■ Try it ■
Among the records that follow, set down only the lines from the one containing "bit for bit." to the one containing "Two arguments were", both included, exactly.

■ Stored entries ■
= Beginning of Section =
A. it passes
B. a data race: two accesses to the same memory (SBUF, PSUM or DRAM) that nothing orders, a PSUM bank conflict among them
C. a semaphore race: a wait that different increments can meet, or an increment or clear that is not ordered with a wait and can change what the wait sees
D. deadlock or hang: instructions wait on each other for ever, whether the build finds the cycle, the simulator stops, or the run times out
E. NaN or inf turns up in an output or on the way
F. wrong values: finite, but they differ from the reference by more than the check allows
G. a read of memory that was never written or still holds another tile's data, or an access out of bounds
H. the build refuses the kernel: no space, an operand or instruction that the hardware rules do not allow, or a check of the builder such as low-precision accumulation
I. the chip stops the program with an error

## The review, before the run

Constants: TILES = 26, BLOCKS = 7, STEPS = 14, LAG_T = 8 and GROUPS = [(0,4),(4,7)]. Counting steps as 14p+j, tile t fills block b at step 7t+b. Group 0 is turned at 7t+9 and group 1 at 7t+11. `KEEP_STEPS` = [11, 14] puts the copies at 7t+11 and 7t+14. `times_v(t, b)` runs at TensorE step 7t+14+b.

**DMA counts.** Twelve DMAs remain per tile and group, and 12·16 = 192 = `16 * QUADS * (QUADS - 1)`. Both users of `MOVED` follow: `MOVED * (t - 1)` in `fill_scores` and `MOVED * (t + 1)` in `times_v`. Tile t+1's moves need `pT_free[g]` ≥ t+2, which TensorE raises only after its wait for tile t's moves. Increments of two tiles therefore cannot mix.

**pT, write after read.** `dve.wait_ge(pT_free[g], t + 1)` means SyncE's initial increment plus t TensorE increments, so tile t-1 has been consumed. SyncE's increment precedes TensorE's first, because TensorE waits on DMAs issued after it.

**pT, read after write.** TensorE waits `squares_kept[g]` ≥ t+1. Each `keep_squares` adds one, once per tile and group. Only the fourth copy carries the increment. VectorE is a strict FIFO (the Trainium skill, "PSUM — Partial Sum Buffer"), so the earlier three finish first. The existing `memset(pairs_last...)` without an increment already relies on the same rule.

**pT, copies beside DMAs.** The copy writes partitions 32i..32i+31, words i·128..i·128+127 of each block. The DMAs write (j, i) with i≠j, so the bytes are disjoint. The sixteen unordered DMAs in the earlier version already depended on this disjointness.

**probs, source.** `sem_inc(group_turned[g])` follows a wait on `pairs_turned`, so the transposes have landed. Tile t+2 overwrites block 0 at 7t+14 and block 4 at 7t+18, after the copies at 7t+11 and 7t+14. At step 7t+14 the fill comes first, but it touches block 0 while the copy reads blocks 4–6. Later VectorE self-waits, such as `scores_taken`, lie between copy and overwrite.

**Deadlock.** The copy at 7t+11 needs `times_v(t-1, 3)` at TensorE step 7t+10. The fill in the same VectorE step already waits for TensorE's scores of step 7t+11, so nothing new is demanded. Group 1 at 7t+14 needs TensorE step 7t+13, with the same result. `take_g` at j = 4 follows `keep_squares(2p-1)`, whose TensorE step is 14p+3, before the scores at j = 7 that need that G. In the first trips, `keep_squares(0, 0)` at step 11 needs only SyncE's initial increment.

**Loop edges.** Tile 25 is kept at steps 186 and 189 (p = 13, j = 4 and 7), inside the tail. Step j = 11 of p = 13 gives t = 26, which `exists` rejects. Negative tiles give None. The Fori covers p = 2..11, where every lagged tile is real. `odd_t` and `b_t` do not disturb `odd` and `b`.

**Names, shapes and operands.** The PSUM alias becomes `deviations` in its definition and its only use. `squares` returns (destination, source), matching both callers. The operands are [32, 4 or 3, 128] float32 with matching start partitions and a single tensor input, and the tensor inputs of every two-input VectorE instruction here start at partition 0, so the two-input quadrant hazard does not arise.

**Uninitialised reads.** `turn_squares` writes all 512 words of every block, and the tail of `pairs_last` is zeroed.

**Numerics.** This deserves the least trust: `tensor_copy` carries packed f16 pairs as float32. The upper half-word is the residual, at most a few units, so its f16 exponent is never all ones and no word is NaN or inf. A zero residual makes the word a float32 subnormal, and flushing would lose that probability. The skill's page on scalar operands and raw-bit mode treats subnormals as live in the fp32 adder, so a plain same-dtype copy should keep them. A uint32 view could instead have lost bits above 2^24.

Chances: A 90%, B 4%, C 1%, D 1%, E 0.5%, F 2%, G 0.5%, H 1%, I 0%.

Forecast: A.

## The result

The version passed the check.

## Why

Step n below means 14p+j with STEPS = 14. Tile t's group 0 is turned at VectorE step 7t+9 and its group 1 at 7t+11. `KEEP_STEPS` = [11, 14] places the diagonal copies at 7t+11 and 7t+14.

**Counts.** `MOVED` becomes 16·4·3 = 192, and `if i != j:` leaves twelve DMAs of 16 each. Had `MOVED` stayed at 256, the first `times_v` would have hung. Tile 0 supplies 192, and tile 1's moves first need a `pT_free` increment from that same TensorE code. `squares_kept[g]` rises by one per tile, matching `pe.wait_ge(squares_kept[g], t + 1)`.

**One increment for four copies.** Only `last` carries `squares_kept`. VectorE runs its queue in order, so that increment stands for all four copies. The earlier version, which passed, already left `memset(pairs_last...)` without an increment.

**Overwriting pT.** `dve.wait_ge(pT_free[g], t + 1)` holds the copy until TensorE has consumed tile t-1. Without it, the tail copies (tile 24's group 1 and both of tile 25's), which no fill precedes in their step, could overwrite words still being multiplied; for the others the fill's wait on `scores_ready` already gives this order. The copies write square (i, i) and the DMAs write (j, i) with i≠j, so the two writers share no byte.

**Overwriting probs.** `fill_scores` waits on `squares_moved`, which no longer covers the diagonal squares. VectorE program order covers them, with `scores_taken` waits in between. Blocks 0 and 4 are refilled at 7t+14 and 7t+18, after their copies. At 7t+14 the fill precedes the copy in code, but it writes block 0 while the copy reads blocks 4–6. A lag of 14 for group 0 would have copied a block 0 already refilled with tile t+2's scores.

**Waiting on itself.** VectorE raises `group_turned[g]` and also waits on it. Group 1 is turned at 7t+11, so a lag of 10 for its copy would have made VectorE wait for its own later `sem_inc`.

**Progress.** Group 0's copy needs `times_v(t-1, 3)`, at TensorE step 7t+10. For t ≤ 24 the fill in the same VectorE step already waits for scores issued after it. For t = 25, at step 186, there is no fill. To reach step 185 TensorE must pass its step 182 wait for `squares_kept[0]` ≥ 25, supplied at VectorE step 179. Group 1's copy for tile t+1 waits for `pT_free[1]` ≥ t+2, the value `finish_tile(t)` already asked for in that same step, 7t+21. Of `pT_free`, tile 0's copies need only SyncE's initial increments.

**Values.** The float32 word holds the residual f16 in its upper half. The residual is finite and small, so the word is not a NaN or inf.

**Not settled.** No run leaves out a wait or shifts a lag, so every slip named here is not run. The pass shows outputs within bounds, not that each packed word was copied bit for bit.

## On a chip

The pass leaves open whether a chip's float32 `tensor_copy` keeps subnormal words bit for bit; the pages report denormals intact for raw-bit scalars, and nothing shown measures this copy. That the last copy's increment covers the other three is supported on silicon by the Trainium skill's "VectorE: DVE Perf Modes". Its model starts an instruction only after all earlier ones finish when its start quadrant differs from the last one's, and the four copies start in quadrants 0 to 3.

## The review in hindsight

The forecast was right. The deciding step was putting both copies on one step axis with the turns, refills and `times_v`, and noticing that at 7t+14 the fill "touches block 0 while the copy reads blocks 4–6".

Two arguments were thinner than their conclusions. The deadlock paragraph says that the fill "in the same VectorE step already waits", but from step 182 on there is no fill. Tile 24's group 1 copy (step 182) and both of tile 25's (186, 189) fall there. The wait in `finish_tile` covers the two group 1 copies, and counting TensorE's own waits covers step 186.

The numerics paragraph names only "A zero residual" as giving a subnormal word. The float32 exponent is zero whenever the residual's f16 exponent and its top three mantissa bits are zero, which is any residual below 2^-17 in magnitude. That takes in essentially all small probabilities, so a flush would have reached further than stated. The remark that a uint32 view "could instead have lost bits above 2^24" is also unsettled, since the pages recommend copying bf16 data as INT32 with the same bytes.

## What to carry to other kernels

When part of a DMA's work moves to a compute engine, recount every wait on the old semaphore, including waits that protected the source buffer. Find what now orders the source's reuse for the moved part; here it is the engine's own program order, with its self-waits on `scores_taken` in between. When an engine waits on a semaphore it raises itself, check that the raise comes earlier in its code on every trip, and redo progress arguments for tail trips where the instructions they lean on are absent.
= End of Section =
■ Exercise output ■
**Not settled.** No run leaves out a wait or shifts a lag, so every slip named here is not run. The pass shows outputs within bounds, not that each packed word was copied bit for bit.

## On a chip

The pass leaves open whether a chip's float32 `tensor_copy` keeps subnormal words bit for bit; the pages report denormals intact for raw-bit scalars, and nothing shown measures this copy. That the last copy's increment covers the other three is supported on silicon by the Trainium skill's "VectorE: DVE Perf Modes". Its model starts an instruction only after all earlier ones finish when its start quadrant differs from the last one's, and the four copies start in quadrants 0 to 3.

## The review in hindsight

The forecast was right. The deciding step was putting both copies on one step axis with the turns, refills and `times_v`, and noticing that at 7t+14 the fill "touches block 0 while the copy reads blocks 4–6".

Two arguments were thinner than their conclusions. The deadlock paragraph says that the fill "in the same VectorE step already waits", but from step 182 on there is no fill. Tile 24's group 1 copy (step 182) and both of tile 25's (186, 189) fall there. The wait in `finish_tile` covers the two group 1 copies, and counting TensorE's own waits covers step 186.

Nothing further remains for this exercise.